Many say that the SaTo pans currently being sold at shs18,000 (approximately US$5) in the area should be sold at shs10,000 since they also have to pay the masons and also buy other materials required for the upgrade.

According to Ms Namusisi, a sizeable number of people now have latrines although these require upgrades as most are rustic with unwashable floors, poorly constructed, or have problems with flies and bad odor polluting the environment. She says that although Kangulumira has not yet achieved a desirable sanitation status, it is much better than neighboring villages.

A pit latrine in Kangulumira sub county. ALL PHOTOS BY JANE JUSTINE MIREMBE

“Since we have found that a good number of people have already constructed their latrines, we could help to upgrade them. If support is available for them then they should receive it,” Ms Namusisi, who was one of the trainees attending an MBSIA training in Kangulumira sub-county held recently, says.

Besides poor latrine hygiene, the sanitation promoter says Kangulumira faces a problem of garbage disposal, which has rendered the town’s streets a dumping ground. Rubbish is indiscriminately thrown wherever the locals please. The trenches and home compounds are filled with rubbish, with no regard to hygiene.

While open defecation has to a larger extent been eliminated from the town, water drainage is still lacking. The town is not yet connected to the national sewer line so bath water is mostly channeled in the many trenches and gullies. Due to the rubbish in the trenches, the water becomes stagnant turning into a breeding place for mosquitoes.
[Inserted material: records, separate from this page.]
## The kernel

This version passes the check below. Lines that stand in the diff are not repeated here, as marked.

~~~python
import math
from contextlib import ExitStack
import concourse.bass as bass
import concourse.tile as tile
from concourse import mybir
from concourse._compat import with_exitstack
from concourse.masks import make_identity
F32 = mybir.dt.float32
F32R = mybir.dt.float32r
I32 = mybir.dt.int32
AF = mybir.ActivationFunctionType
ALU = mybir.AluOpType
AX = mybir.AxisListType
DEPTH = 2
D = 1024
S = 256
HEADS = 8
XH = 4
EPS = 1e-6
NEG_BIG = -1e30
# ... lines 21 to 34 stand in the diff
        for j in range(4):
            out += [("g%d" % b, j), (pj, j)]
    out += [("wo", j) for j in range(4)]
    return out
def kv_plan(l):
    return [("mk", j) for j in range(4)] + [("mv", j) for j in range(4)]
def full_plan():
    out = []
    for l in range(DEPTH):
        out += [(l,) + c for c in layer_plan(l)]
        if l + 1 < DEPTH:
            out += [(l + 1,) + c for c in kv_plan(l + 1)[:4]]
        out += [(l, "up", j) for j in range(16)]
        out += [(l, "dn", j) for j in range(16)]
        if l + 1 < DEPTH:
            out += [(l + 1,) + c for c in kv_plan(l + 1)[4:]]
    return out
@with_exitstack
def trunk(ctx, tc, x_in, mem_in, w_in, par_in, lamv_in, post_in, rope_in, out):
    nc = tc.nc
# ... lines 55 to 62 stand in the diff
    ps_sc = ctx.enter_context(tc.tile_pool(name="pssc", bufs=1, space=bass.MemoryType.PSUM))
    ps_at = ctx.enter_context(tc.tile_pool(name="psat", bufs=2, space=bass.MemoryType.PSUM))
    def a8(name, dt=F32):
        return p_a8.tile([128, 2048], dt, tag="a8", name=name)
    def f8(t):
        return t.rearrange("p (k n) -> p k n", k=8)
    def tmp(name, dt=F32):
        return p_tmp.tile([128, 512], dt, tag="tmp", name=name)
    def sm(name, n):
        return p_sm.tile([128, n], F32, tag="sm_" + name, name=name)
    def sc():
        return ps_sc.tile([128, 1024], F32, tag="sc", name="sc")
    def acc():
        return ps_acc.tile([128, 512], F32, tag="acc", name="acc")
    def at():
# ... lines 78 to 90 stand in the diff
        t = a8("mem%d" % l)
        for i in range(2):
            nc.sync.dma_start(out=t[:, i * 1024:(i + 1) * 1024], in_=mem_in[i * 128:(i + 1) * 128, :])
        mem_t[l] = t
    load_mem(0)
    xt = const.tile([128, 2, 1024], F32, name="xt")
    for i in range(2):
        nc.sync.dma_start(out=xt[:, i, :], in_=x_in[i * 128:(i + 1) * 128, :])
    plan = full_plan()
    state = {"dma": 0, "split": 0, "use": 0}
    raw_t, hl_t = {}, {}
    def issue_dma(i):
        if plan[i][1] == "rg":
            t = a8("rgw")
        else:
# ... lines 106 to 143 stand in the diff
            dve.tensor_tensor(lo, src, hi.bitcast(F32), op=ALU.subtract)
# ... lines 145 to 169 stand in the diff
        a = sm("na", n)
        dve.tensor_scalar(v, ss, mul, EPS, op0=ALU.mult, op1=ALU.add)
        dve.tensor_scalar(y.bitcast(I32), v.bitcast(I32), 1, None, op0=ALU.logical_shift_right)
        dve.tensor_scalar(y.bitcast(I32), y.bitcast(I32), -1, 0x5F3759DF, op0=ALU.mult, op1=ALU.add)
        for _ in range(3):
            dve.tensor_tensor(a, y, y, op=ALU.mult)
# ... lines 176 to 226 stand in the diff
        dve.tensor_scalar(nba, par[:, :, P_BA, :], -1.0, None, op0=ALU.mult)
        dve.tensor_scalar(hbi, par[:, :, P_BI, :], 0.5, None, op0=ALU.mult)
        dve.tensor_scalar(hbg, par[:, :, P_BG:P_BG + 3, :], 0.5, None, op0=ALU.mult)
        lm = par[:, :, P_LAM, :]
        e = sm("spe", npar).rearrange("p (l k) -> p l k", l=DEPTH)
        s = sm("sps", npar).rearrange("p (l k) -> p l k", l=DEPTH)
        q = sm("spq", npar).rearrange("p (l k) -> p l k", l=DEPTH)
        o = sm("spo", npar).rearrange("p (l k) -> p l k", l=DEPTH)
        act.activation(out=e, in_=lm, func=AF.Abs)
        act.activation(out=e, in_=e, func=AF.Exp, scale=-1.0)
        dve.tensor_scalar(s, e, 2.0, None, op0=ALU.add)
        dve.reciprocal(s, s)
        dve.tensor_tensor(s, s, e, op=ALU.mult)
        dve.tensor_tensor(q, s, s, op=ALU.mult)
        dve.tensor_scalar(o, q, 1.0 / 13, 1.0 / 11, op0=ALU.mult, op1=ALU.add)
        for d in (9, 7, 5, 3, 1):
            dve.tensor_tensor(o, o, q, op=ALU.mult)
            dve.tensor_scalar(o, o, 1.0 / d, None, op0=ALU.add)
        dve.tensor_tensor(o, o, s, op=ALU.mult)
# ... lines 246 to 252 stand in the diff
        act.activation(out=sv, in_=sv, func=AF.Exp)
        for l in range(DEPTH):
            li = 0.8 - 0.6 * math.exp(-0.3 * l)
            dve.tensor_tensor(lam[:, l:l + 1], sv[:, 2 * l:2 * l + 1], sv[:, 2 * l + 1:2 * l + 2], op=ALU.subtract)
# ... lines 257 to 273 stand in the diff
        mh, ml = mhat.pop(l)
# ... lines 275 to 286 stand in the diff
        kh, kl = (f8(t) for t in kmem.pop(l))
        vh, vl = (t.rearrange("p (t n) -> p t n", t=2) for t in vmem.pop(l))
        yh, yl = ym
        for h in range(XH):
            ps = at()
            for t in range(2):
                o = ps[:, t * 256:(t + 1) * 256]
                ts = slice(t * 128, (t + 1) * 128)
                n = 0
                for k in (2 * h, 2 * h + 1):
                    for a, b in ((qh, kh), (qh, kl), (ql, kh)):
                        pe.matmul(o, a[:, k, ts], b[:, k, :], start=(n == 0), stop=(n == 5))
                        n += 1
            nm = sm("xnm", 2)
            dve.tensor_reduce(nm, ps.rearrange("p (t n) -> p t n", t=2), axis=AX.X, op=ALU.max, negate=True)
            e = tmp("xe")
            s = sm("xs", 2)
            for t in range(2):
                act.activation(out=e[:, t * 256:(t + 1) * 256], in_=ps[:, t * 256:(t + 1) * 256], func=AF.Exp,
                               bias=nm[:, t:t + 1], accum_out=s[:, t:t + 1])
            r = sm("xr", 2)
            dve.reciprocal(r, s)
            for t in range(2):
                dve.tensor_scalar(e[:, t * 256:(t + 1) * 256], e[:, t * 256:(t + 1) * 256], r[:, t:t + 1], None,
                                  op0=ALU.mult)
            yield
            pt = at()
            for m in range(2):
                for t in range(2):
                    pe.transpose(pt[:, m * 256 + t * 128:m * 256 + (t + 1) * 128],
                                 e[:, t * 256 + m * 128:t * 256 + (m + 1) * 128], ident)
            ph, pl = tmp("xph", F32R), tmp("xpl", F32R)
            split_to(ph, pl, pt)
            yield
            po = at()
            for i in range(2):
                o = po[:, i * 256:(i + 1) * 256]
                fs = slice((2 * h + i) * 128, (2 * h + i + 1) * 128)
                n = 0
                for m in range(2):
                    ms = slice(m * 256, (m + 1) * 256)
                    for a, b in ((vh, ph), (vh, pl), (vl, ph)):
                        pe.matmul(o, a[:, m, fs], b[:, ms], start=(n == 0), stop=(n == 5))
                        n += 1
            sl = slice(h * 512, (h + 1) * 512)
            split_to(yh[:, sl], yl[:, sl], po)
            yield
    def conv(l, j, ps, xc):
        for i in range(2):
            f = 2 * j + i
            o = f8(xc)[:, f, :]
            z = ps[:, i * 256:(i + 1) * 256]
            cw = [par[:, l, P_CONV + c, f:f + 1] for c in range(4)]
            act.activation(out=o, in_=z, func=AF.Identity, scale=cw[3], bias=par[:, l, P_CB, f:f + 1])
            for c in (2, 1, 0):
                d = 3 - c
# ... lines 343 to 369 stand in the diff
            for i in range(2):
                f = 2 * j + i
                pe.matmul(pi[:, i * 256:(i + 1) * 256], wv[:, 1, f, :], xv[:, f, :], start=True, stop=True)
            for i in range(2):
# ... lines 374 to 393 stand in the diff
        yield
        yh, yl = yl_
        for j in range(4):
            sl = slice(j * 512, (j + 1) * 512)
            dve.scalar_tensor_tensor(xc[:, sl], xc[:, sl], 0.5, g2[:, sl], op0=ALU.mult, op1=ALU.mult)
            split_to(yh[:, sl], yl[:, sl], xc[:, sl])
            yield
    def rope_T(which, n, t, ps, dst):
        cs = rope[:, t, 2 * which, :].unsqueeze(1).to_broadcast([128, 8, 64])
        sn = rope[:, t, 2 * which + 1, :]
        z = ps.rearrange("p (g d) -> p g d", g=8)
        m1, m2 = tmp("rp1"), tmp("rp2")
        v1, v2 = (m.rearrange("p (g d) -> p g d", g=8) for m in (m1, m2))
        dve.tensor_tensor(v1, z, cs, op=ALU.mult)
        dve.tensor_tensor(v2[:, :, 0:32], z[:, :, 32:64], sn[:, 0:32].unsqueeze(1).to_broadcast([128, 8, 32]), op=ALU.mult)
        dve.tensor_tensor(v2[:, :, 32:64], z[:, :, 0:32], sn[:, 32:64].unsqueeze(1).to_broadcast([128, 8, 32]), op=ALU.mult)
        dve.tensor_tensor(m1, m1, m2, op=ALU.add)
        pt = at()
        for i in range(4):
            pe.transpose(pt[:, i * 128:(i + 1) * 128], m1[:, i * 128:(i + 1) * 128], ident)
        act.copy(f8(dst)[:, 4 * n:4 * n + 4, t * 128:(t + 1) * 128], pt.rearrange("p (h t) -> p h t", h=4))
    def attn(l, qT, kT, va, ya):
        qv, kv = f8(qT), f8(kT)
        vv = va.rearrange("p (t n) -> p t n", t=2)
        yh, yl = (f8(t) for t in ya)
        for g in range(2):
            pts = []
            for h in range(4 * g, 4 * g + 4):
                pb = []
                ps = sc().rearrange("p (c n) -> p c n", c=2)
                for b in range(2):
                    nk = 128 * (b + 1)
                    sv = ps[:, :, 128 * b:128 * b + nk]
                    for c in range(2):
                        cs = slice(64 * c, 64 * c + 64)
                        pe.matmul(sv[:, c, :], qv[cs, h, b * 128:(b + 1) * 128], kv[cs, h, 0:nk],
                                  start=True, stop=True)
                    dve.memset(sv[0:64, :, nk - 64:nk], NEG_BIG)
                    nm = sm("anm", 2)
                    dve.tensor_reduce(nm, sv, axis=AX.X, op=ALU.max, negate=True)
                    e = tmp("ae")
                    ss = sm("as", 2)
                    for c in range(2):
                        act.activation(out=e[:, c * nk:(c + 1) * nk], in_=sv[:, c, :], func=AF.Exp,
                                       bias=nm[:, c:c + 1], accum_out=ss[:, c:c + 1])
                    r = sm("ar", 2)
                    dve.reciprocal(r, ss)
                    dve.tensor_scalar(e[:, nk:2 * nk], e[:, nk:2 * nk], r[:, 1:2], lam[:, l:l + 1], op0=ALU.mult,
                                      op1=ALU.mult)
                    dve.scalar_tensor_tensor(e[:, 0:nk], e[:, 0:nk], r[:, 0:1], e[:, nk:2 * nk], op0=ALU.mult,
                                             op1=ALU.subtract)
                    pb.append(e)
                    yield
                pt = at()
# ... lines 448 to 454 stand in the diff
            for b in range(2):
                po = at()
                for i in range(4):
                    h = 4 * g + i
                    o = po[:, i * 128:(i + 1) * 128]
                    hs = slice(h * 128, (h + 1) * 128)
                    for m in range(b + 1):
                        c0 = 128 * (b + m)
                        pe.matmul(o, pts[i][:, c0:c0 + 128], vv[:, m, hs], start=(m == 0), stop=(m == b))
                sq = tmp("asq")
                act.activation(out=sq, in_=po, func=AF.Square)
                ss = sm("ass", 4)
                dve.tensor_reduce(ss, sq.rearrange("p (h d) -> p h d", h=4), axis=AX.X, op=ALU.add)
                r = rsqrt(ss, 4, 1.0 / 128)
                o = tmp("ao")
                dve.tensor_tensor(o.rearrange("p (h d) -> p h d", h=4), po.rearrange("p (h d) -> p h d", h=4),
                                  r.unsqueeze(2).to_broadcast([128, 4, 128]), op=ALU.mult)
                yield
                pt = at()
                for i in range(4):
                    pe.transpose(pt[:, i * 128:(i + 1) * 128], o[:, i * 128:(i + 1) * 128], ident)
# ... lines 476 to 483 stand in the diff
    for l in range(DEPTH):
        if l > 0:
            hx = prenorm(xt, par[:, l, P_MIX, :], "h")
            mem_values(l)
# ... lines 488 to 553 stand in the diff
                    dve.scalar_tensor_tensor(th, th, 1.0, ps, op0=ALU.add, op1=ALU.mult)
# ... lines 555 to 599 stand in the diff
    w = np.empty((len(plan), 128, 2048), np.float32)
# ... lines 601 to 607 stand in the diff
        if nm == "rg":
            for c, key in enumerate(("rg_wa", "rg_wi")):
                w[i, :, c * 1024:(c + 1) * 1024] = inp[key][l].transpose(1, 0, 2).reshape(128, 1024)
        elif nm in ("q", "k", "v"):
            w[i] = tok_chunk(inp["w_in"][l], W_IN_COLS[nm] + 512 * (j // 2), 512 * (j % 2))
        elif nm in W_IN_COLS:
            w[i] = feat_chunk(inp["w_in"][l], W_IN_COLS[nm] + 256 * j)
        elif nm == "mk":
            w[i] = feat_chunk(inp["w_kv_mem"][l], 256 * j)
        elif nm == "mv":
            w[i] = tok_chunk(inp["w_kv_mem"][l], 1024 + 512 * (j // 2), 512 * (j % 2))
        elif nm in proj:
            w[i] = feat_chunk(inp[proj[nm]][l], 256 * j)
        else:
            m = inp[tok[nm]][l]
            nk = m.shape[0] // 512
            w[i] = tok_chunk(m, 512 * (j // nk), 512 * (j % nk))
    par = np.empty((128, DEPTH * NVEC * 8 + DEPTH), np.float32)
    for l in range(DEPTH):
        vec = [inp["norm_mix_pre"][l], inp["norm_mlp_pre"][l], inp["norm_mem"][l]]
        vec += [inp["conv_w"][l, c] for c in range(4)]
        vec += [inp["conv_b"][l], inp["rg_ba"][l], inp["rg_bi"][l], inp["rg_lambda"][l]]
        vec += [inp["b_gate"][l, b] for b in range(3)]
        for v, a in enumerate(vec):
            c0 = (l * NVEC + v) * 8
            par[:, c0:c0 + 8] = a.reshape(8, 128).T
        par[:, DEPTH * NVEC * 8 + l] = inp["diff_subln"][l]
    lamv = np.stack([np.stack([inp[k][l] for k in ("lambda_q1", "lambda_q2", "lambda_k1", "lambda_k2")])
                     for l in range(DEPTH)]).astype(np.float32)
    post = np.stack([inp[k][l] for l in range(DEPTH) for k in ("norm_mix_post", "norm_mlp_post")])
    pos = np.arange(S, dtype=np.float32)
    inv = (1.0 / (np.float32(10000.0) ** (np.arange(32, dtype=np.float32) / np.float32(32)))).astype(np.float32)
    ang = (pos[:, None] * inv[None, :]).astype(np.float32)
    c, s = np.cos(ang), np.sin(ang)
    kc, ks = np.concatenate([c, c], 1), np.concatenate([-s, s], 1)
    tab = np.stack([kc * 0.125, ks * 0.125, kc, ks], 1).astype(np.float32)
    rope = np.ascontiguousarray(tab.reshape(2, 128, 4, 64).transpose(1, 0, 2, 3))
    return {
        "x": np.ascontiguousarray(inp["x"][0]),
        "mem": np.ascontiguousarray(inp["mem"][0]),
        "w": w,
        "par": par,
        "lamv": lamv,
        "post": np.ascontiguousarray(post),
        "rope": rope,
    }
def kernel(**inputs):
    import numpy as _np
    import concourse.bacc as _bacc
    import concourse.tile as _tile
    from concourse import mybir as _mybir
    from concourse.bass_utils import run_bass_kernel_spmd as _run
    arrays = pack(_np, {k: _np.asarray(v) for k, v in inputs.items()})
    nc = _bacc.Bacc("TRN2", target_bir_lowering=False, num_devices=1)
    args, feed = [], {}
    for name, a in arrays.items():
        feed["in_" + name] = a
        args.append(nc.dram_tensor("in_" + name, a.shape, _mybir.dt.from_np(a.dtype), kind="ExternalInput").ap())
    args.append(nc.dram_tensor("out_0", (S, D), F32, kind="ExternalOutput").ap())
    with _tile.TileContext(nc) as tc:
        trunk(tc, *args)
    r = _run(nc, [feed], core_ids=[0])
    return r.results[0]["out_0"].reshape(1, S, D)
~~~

Like any other work assignment, sanitation promoters also face a number of challenges. For Ms Namusisi, the biggest challenge she has faced is a negative attitude from the public who do not understand her job. She is often ridiculed with some saying she is idle which is why she disturbs them about hygiene.

She also has to walk very long distances to visit different homes and is also often affected by harsh weather conditions. Seeing homes embrace sanitation products however gives her all the satisfaction she needs.

She requests that some low-income people in villages be helped either by constructing for them latrines or finishing construction for those whose latrine building stopped midway. This is because there are some people for whom there is no hope of them bringing them up to standard since they have no source of income. Expecting them to construct latrines or upgrade them is unrealistic, she says.

“If we identify such people and they are helped then it will increase the public’s confidence in sanitation promoters,” she notes.

She was grateful for the MBSIA training and says it has given her more zeal to work hard because she can see a good sanitation future for Kangulumira.

“I have been working but with no motivation. I am now working with vigor and happiness because we are going forward. We used to look at SaTo pans and wonder what they were but now people are using them. And they are so classy, it is as though you are using a waterborne toilet,” she concludes.


MBSIA training participants lay a precast slab on a pit latrine they constructed. With the new method, slabs can be precast from a different location and simply transferred to the latrine. SSG PHOTO

The MBSIA model is currently being rolled out in districts in Central East and Central West Uganda with the Busoga region being the first recipients of the training.

Some of the local actors involved in the model include masons, pit diggers, material suppliers/hardware stores, Sanitation Promoters and local financiers. Networks will be supported by SSG and USHA staff for an initial period of 12 months beginning in September 2019.